2023–24 Projects:
Sometimes you're reading Wikipedia and a sentence, or just a fragment, sticks out like a sore thumb. Maybe it's a non sequitur, maybe the grammar or style doesn't match the rest of the paragraph, or maybe it makes a dubious claim. Whatever it is, if you're a conscientious Wikipedia editor, your impulse may be to investigate it, so you can fix it. But that's easier said than done. To give you a concrete example, a while ago I was reading the article on the “Westward Expansion Trails” — the Oregon Trail and its pals — and came across this passage (all formatting original):
The Oregon Trail was the only practical way for settlers in wagons without tools, livestock, or supplies to cross the mountains. Many believe that without the trail most of the American west would today be part of Canada or Mexico. It is now know as the great Ele road. During the twenty-five years 1841–1866, 250,000 to 650,000 people "pulled-up-stakes" and headed west.
Now, the whole article needed work, but there was something really fishy about that bolded sentence about “the great Ele road”. Again, the bolding was in the original article. I set about investigating when this text was added to the article, what other changes were made in the same edit, who made the edit, and what else they'd done on Wikipedia. Was this editor trustworthy? Did they just make a mistake by putting the whole sentence in bold and using the wrong verb tense, but otherwise knew what they were talking about? Or were they some random vandal?
In order to answer my questions, I had to manually apply the bisection method to the article history, looking at page after page of previous versions, until I finally found the one edit where this sentence was inserted. Turns out the editor had never written anything else on Wikipedia, so I took the sentence out of the article and copied it to an archive page, with an explanation of why I thought it was vandalism.
The whole process took about twenty minutes. Don't we have computers for stuff like this? I envision a user in a similar situation being able to highlight the passage in question, right-click, and bring up a little panel that shows only those edits that have affected the selected passage. The user could navigate around in this panel, without losing their place in the original article, to see the content of these edits, information about other edits by the same users (and whether any of them were deemed to be vandalism by other Wikipedia editors), the “historical context” of each edit (that is, which other edits came before and after it, whether it looks like there was an edit war going on, etc.), guidance about the trustworthiness of the editors in question, and so on. If I'd had a tool like this, I could've made my decision in seconds, and moved on with my life. Instead here I am writing a comps project proposal about it. =)

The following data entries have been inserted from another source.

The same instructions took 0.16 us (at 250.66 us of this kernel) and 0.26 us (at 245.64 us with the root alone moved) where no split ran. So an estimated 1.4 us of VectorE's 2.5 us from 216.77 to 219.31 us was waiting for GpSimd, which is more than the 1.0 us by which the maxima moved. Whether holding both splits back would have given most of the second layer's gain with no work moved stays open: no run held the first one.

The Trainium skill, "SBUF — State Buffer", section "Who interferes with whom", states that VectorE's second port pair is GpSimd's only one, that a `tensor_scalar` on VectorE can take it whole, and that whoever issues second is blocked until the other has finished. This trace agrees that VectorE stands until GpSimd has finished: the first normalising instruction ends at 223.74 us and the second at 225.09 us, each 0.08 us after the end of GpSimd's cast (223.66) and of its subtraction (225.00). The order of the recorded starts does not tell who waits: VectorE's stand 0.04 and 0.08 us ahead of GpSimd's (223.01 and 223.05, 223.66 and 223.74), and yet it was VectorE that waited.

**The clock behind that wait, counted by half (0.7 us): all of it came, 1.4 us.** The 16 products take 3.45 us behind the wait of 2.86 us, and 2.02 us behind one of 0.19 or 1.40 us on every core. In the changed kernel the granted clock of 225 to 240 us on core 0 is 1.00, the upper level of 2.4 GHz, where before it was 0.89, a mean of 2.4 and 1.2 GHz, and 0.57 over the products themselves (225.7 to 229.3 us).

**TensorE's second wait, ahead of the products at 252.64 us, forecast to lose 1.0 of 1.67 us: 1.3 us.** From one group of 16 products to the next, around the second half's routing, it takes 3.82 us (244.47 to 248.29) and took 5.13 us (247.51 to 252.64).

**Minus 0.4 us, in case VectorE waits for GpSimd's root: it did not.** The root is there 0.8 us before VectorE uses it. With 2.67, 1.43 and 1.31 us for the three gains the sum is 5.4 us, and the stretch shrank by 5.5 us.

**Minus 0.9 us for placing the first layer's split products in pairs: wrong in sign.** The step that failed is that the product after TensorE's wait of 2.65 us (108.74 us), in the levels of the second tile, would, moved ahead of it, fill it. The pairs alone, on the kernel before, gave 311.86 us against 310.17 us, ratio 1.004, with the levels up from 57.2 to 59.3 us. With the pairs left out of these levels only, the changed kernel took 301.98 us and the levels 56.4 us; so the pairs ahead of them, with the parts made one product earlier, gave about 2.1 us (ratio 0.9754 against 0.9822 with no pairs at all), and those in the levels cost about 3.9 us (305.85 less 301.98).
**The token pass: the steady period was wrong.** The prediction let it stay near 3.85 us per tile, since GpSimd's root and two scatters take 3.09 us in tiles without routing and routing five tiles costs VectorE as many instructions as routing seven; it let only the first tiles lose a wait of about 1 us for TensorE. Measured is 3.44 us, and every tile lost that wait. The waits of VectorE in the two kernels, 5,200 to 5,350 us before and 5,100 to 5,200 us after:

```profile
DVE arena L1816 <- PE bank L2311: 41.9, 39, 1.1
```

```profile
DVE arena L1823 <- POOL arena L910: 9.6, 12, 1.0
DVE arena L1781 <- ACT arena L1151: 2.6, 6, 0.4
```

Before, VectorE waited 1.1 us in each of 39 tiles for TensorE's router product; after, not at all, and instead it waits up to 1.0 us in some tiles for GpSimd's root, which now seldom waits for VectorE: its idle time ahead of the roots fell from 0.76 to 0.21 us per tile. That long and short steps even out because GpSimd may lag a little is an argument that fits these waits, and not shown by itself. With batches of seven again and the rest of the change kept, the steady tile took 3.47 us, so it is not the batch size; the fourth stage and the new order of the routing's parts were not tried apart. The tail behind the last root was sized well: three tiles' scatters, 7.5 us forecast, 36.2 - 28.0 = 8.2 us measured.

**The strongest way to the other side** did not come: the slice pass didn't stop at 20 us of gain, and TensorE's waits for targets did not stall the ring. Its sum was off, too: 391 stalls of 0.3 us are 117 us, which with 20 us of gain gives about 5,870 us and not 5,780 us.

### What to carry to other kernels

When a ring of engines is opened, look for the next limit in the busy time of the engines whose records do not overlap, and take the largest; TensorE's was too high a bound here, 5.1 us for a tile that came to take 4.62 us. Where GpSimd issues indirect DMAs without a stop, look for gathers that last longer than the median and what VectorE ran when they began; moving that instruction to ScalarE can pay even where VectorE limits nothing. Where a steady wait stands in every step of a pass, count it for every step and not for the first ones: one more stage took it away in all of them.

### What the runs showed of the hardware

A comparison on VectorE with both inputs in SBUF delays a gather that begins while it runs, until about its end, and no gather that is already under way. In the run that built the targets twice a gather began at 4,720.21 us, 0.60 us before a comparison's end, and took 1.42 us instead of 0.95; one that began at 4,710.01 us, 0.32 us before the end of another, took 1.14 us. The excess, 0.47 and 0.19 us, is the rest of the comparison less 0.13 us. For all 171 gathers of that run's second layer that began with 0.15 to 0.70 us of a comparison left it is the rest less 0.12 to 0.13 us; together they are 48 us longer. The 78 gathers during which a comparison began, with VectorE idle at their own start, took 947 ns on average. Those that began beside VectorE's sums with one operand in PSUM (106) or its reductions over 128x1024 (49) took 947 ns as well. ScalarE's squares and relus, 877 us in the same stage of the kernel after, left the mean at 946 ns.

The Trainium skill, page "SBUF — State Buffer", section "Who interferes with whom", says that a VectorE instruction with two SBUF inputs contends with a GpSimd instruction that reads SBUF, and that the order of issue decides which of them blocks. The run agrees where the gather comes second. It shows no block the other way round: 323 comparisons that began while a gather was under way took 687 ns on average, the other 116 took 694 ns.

Your task is to create a tool that enables various reverse-lookup operations from the current text of an article to relevant aspects of the article history. Questions an editor might like to be able to investigate include:
There are loads of features you could add to your tool to support these kinds of investigations, and others. Your tool could be a browser plugin, a Wikipedia user extension, a Greasemonkey script, or even something else. It's not desirable to create a separate web application (or a standalone desktop program), since the user should have immediate access to your tool while browsing Wikipedia.
In order to do a good job on this project, you will need to research published computational techniques for interpreting document differences in general, as well as for detecting edit-warring and other editing behaviors by examining edit histories.